5.4. Comparison with Current Commonly Used Retrieval Algorithms

Tables 16 analyze the effects of ML-RCroW single-layer features, two-layer feature fusion, and three-layer feature fusion on image retrieval performance in the case of fine-tuning and no fine-tuning. Table 1 shows the image retrieval performance when using different layers of ML-RCroW features. When the depth is increased, the retrieval performance is also improved. The mAP values of 78.2 and 87.1 are achieved on the Oxford5k and Paris6k datasets, respectively. Therefore, this paper considers whether the fusion of different layer features can improve retrieval performance. It can be seen that as the number of layers of feature fusion increases, the performance of image retrieval is better. In the fusion of the two layers, the fusion of the Pool4 layer and the Pool5 layer can reach the highest mAP value, and the mAP values of 76.8 and 82.9 are achieved on the Oxford5k and Paris6k datasets, respectively. In the case of three-layer ML-RCroW feature fusion, the performance of image retrieval is only slightly improved compared with the result of two-layer feature fusion. The mAP values of 76.8 and 83.7 were achieved on the Oxford 5k and Paris6k datasets, respectively. These results show that the method of this paper can effectively capture the basic image features.

Table 7 compares the ML-RCroW algorithm with other deep learning image retrieval methods, including CNN-ss [8], neural code [9], OxfordNet [12], SPoC [13], CroW [14], and R-MAC [15]. Table 7 shows that the ML-RCroW algorithm proposed in this paper maintained good retrieval performance both in the Oxford 5k and Paris6k datasets. These results show that the ML-RCroW algorithm can effectively capture the basic features of the image, especially on the Oxford5k dataset. Similarly, the ML-RCroW algorithm does not consider lower-level features (such as Pool1 and Pool2 layer features) and significantly improves image feature vector space storage.
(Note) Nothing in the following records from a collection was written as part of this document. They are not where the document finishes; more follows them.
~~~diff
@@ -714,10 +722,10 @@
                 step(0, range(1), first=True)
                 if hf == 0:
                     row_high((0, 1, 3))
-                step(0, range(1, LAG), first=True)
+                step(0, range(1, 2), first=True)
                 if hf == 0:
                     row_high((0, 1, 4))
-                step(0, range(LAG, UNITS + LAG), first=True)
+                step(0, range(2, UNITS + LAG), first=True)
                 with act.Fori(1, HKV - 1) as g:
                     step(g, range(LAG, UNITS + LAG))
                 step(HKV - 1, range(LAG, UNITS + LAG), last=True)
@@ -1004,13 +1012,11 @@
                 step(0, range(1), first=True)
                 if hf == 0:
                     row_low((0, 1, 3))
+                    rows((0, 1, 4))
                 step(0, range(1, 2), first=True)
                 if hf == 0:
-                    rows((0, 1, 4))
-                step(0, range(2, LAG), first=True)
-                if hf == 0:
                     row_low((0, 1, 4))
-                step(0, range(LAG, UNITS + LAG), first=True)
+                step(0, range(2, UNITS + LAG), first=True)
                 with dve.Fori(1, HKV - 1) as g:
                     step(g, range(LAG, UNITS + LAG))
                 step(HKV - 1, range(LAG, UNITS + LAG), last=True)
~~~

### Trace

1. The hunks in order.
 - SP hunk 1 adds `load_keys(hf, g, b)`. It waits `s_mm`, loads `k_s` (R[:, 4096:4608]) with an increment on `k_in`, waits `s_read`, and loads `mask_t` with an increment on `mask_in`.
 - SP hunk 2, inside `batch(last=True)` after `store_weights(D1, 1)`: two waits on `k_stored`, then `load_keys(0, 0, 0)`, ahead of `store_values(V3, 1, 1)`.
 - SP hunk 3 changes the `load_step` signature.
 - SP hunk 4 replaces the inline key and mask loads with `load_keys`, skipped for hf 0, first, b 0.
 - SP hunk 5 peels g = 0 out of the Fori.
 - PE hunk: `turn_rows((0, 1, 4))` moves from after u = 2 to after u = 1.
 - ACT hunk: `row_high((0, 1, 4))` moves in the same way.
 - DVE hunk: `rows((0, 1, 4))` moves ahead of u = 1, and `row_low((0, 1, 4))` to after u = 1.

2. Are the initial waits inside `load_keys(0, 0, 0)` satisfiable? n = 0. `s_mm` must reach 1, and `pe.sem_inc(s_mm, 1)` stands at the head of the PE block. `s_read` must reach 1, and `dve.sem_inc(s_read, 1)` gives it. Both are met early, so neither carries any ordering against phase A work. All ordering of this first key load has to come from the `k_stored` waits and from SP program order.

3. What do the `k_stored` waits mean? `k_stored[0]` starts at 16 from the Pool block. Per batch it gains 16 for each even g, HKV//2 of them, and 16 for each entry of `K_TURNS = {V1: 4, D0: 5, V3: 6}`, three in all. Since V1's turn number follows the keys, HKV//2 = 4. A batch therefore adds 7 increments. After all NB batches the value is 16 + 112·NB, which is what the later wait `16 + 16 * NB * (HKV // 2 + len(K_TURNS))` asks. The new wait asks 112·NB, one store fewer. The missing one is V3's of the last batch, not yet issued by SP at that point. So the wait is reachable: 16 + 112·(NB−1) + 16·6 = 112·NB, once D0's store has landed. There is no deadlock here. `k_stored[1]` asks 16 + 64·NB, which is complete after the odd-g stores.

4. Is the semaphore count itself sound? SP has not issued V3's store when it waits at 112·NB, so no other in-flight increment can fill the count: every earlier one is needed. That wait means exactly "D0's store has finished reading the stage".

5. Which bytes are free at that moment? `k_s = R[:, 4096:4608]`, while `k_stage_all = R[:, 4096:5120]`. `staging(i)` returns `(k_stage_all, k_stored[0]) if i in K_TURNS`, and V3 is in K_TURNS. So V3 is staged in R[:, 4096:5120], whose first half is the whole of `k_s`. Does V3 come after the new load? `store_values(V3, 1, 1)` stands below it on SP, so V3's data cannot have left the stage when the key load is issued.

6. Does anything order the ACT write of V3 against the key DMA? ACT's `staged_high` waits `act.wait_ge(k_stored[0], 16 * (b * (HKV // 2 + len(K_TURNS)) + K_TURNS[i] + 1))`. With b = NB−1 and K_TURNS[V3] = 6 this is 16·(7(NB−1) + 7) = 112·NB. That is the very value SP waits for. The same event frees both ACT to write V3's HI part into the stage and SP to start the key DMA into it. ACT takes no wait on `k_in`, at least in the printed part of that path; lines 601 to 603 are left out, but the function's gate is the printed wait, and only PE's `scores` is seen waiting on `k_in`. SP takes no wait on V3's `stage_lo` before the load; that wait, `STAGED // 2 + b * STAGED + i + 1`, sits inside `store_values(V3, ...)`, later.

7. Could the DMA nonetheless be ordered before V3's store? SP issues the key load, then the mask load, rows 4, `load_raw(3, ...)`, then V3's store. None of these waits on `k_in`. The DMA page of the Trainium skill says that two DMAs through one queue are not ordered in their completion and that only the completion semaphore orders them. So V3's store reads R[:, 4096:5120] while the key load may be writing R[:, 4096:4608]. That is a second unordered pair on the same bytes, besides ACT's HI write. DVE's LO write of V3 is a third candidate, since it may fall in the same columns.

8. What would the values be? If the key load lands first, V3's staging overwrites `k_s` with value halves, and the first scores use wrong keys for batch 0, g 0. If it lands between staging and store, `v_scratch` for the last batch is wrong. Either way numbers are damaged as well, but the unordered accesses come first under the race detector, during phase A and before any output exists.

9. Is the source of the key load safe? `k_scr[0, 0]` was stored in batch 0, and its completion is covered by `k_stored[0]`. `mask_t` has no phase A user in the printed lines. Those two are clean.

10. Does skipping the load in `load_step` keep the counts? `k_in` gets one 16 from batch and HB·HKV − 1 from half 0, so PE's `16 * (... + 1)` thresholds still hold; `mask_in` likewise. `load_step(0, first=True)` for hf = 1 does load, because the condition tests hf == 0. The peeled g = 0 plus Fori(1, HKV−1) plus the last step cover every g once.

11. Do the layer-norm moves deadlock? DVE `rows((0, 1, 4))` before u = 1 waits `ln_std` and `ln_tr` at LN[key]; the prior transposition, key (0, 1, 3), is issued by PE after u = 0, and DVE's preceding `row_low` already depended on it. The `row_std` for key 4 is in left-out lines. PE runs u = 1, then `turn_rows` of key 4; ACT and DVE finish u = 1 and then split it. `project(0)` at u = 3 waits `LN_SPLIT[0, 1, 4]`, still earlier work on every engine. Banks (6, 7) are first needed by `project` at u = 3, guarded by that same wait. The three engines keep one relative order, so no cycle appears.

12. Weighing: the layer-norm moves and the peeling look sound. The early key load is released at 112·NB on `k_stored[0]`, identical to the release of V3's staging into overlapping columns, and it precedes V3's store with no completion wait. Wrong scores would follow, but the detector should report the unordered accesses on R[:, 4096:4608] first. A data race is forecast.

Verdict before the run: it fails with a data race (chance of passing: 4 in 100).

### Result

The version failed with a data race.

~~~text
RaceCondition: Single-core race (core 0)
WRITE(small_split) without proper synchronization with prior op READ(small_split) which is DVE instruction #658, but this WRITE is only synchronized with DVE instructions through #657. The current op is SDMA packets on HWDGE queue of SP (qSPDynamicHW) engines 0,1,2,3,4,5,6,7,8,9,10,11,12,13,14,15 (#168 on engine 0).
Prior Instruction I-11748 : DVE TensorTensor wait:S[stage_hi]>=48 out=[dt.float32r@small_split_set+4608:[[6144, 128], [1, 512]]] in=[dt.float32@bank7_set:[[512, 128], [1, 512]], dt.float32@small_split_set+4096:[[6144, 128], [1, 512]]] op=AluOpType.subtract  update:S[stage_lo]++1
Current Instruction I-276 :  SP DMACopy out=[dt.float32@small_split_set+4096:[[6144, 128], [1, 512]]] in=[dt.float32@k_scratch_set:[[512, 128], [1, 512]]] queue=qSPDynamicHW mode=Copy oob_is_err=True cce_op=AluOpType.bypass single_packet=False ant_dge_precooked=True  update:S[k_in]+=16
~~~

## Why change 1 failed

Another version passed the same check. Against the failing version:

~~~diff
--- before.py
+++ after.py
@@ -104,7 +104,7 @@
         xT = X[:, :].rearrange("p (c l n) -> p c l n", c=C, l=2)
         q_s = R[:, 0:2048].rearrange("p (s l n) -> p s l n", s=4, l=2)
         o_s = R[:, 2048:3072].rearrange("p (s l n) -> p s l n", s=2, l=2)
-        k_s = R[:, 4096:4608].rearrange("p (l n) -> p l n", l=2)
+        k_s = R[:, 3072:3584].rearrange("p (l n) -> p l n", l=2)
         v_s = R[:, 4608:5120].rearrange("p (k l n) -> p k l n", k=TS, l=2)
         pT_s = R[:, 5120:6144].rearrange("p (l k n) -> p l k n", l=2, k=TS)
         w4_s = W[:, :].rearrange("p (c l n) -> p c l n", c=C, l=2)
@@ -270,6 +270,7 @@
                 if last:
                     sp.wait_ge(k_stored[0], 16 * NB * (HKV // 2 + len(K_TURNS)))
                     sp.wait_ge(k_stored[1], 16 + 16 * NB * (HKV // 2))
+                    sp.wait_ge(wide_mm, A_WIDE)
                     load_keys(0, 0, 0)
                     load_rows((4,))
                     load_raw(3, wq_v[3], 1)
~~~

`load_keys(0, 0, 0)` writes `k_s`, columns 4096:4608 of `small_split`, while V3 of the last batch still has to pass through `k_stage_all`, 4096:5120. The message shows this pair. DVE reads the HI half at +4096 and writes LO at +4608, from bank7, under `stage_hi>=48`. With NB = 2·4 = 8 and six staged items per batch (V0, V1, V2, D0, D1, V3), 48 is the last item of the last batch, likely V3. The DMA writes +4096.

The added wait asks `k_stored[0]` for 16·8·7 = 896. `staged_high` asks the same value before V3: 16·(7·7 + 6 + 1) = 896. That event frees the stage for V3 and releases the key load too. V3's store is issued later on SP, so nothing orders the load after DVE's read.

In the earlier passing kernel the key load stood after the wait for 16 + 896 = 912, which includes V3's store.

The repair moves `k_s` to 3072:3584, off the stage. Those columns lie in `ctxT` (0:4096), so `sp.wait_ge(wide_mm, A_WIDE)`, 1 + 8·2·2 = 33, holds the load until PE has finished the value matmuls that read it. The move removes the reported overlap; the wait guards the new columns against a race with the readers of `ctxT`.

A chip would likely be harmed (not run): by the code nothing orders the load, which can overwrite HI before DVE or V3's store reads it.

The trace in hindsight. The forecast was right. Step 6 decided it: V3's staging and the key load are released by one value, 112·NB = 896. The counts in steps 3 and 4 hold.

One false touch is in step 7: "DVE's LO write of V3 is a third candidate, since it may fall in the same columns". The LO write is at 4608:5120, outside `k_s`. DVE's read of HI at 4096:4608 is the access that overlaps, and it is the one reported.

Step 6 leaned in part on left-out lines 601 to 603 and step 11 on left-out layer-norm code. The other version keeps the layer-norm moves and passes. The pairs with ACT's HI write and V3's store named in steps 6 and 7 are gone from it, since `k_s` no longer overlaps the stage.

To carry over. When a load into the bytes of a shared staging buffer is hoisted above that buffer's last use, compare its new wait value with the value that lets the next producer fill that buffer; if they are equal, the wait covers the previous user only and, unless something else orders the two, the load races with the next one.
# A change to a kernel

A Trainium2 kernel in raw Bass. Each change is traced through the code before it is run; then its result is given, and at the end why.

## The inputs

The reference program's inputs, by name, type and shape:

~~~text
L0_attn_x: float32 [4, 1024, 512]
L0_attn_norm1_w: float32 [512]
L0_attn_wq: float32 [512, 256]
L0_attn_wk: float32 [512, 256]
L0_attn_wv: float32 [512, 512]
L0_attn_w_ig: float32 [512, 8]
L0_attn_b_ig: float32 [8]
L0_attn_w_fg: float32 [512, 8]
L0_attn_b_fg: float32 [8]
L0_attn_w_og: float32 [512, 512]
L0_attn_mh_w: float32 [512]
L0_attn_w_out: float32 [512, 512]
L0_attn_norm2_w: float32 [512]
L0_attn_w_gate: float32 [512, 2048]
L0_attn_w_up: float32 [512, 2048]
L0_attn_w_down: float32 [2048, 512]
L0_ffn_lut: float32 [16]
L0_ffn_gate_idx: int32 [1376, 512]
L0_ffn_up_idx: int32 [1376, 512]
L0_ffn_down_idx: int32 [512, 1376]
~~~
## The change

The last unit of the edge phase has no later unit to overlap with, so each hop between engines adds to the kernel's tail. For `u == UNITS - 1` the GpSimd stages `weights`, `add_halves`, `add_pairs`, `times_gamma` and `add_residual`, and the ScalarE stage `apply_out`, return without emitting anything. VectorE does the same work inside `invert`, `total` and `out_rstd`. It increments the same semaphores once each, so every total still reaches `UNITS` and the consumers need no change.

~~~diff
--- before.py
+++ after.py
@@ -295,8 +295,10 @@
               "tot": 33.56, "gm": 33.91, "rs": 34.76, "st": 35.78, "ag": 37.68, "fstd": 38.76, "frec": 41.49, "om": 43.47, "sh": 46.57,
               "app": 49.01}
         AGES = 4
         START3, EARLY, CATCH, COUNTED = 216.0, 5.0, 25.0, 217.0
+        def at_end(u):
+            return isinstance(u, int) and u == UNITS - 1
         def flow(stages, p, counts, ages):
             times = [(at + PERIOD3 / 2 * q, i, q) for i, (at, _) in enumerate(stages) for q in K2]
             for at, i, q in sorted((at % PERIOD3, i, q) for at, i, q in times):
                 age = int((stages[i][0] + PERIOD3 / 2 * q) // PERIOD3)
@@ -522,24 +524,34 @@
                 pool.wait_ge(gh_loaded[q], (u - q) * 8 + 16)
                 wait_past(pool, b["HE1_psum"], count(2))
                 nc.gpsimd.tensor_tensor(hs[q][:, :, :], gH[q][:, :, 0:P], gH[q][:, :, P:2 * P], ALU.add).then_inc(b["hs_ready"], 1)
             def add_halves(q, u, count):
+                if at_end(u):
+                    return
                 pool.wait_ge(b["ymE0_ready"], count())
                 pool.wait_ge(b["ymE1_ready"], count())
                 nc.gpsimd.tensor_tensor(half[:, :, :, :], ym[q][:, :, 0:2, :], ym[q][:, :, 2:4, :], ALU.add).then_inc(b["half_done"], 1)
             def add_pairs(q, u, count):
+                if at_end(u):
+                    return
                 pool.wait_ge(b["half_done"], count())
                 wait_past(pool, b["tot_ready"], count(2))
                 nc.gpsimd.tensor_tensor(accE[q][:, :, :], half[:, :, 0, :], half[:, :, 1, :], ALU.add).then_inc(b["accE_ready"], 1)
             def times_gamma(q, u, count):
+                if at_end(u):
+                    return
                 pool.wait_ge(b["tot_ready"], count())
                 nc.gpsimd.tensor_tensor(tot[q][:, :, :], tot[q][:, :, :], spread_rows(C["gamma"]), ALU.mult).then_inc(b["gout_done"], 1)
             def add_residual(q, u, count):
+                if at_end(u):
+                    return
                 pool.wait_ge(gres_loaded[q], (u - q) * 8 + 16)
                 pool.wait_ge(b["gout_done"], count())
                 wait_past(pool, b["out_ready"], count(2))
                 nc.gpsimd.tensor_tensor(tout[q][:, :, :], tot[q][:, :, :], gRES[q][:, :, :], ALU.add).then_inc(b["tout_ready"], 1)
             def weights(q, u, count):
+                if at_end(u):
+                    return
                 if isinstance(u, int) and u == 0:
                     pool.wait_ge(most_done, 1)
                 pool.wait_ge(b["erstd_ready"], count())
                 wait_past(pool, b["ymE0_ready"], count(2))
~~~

6. Conclusions and Future Work

Aiming at the problem of insufficient semantic representation of images by single-layer convolutional features, an ML-RCroW algorithm for generating feature vectors using multilayer feature aggregation is proposed for image retrieval. ML-RCroW is simultaneously tested on two benchmark datasets of buildings, and the effectiveness and robustness of the ML-RCroW algorithm are verified.

There are two research priorities for the future. First, we can consider using a hash algorithm to further reduce the dimensions of the feature vector based on the existing feature vectors. Second, for large-scale image data, the CNN feature map is not necessary for a complete image feature representation. Adding traditional local features as auxiliary and supplemental components to CNN features should be considered to further improve the performance of the retrieval system.

Data Availability

The data used to support the findings of this study are available from the corresponding author upon request.

Conflicts of Interest

The authors declare that there are no conflicts of interests regarding the publication of this paper.

Acknowledgments

This work is supported in part by the National Natural Science Foundation of China under Grant 61762024 and in part by the Natural Science Foundation of Guangxi Province under Grant no. 2017GXNSFDA198050 and Grant no. 2016GXNSFAA380054.